• Updated 2023-07-12: Hello, Guest! Welcome back, and be sure to check out this follow-up post about our outage a week or so ago.

Quadra 630 PATA: Slave Capable?

Elfen

Well-known member
Because the IDE controller on the 68k Macs doesn't implement master/slave.  As has been covered multiple times in this thread.
That's a given. I'm more towards to the question of 'at what board meeting was this decided and why?'

 

Elfen

Well-known member
I think CF is a whole other can of worms, but it's related to a bigger problem with the onboard ATA controller.

I'm going to open a separate "CF As A HD" thread on the hack section since it it going to lead away from this discussion of the Q630 PATA. This way we can cover more machines and not just the Q630.

 

Floofies

Maker of Logos
Well alrighty then.

Anybody know of standalone PATA RAID hardware that supports PIO? I know there's internal expansion cards out there, but what about something that operates by itself in a box (save for plugging into an ATA socket for data)?

 

Cory5412

Daring Pioneer of the Future
Staff member
To add about the blue-and-white G3 and the Power Macintosh G4:

The original B&W G3 does "support" slave drives, but it's often recommended against because it works poorly. The best way to put it is that the second revision of the board "improves" slave drive support and removes an error that could cause corruption if you had a slave drive.

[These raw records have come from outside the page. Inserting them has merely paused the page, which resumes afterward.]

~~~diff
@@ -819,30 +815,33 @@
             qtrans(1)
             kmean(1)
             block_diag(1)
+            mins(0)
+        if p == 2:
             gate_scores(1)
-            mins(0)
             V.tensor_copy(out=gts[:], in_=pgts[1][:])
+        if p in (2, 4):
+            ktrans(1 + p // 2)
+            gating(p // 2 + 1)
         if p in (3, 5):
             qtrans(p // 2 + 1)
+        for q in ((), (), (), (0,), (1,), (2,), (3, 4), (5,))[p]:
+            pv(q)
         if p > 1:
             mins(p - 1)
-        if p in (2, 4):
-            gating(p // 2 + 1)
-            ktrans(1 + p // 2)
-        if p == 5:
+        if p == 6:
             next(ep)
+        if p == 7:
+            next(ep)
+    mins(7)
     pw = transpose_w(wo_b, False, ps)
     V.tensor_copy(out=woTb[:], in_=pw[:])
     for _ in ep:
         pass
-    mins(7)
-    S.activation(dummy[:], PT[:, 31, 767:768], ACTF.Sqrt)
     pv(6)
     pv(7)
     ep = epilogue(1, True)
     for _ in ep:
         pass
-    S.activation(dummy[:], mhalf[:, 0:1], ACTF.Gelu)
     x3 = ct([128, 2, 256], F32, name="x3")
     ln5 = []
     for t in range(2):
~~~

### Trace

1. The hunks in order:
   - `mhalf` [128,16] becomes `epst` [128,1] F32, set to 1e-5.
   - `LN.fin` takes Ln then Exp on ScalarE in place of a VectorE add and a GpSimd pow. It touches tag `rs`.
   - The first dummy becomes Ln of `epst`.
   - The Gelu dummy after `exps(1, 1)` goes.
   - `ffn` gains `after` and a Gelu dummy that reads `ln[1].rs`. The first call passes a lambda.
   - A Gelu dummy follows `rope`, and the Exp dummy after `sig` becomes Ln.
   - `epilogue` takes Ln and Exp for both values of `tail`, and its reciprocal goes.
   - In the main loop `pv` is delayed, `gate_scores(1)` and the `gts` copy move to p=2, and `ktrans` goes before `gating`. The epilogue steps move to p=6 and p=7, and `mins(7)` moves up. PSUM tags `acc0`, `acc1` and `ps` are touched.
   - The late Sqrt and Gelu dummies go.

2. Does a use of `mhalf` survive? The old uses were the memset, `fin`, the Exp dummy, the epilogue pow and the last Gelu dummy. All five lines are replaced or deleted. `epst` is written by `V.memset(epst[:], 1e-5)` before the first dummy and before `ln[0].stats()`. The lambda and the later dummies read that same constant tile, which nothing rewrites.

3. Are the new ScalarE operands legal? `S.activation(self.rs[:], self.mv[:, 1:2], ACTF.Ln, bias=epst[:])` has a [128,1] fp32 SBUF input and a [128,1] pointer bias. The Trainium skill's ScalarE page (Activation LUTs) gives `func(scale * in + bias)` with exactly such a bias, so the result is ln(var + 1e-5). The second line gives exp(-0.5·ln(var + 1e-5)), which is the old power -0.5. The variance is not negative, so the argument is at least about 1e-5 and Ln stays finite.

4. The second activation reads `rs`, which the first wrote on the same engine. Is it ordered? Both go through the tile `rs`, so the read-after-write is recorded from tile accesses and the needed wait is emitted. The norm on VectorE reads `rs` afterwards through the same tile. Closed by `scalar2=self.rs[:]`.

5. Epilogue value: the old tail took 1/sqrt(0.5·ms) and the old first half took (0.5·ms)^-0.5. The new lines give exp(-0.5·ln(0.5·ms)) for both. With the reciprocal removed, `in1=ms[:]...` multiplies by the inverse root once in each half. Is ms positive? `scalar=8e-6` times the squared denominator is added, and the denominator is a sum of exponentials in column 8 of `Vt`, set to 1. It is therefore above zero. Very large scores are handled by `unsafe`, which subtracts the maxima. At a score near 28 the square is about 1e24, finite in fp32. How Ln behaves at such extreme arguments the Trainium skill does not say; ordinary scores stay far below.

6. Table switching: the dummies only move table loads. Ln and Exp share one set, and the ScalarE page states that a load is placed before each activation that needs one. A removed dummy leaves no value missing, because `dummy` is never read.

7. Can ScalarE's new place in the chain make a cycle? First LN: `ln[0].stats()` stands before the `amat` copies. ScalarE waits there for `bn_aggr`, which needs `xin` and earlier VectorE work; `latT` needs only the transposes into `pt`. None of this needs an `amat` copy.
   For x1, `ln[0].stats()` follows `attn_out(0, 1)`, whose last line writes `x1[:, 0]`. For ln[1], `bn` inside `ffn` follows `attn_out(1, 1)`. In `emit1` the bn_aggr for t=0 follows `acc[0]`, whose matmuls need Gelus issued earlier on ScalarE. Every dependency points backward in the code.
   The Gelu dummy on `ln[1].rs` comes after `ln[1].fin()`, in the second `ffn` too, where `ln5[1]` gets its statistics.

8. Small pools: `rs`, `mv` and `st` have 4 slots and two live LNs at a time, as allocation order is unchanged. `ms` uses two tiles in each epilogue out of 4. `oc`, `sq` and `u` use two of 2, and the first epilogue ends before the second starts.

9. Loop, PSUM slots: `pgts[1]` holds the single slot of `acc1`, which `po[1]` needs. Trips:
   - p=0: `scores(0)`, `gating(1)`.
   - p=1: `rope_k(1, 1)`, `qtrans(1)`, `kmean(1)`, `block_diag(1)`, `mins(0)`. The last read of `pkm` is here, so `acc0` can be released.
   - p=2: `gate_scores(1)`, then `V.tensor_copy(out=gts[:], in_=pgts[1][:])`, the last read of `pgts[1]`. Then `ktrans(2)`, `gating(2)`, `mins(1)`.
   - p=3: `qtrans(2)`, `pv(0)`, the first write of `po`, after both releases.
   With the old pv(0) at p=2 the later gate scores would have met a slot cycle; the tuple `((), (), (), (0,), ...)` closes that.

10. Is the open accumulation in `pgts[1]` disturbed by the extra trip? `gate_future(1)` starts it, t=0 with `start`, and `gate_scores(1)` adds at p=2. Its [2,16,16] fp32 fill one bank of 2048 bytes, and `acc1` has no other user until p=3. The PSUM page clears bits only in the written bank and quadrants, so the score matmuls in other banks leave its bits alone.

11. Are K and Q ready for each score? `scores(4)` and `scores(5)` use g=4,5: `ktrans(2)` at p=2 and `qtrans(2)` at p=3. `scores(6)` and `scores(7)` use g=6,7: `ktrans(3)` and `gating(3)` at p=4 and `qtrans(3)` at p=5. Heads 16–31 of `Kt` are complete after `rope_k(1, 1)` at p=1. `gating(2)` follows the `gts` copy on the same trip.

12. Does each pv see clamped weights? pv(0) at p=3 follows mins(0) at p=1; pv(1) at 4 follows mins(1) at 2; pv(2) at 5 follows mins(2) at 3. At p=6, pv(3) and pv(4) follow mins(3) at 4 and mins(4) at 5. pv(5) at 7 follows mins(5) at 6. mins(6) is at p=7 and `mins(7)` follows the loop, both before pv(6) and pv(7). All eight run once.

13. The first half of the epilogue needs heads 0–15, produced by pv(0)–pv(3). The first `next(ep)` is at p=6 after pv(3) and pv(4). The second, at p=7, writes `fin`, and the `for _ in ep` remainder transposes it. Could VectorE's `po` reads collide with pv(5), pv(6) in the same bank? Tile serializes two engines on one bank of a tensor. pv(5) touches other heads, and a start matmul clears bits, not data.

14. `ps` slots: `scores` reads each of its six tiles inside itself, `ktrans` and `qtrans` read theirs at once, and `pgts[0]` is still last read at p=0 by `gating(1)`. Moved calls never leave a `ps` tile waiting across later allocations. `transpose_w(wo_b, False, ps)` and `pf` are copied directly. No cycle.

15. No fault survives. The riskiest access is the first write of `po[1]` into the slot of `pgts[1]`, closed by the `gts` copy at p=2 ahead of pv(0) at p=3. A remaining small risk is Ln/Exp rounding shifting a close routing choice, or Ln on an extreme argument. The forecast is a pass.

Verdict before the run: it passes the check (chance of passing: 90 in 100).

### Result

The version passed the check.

I've never been able to find any reference to any Power Macintosh G4 not supporting slave drive operation, and in fact, my Yikes! G4 board happily ran two IDE devices on each of its onboard IDE channels with no troubles whatsoever.

 

johnklos

Well-known member
There are a good number of hardware mirroring options out there. They're all SATA these days, but a SATA to IDE adapter is less than $10 USD. I use several - for smaller machines I have the kind that mirrors two 2.5" SATA drives, and for larger I have the kind that mirrors two 3.5". The mirroring 2.5" are great - they fit in the same space as a single 3.5" hard drive.

They even work great with SCSI-IDE and SCSI-SATA adapters.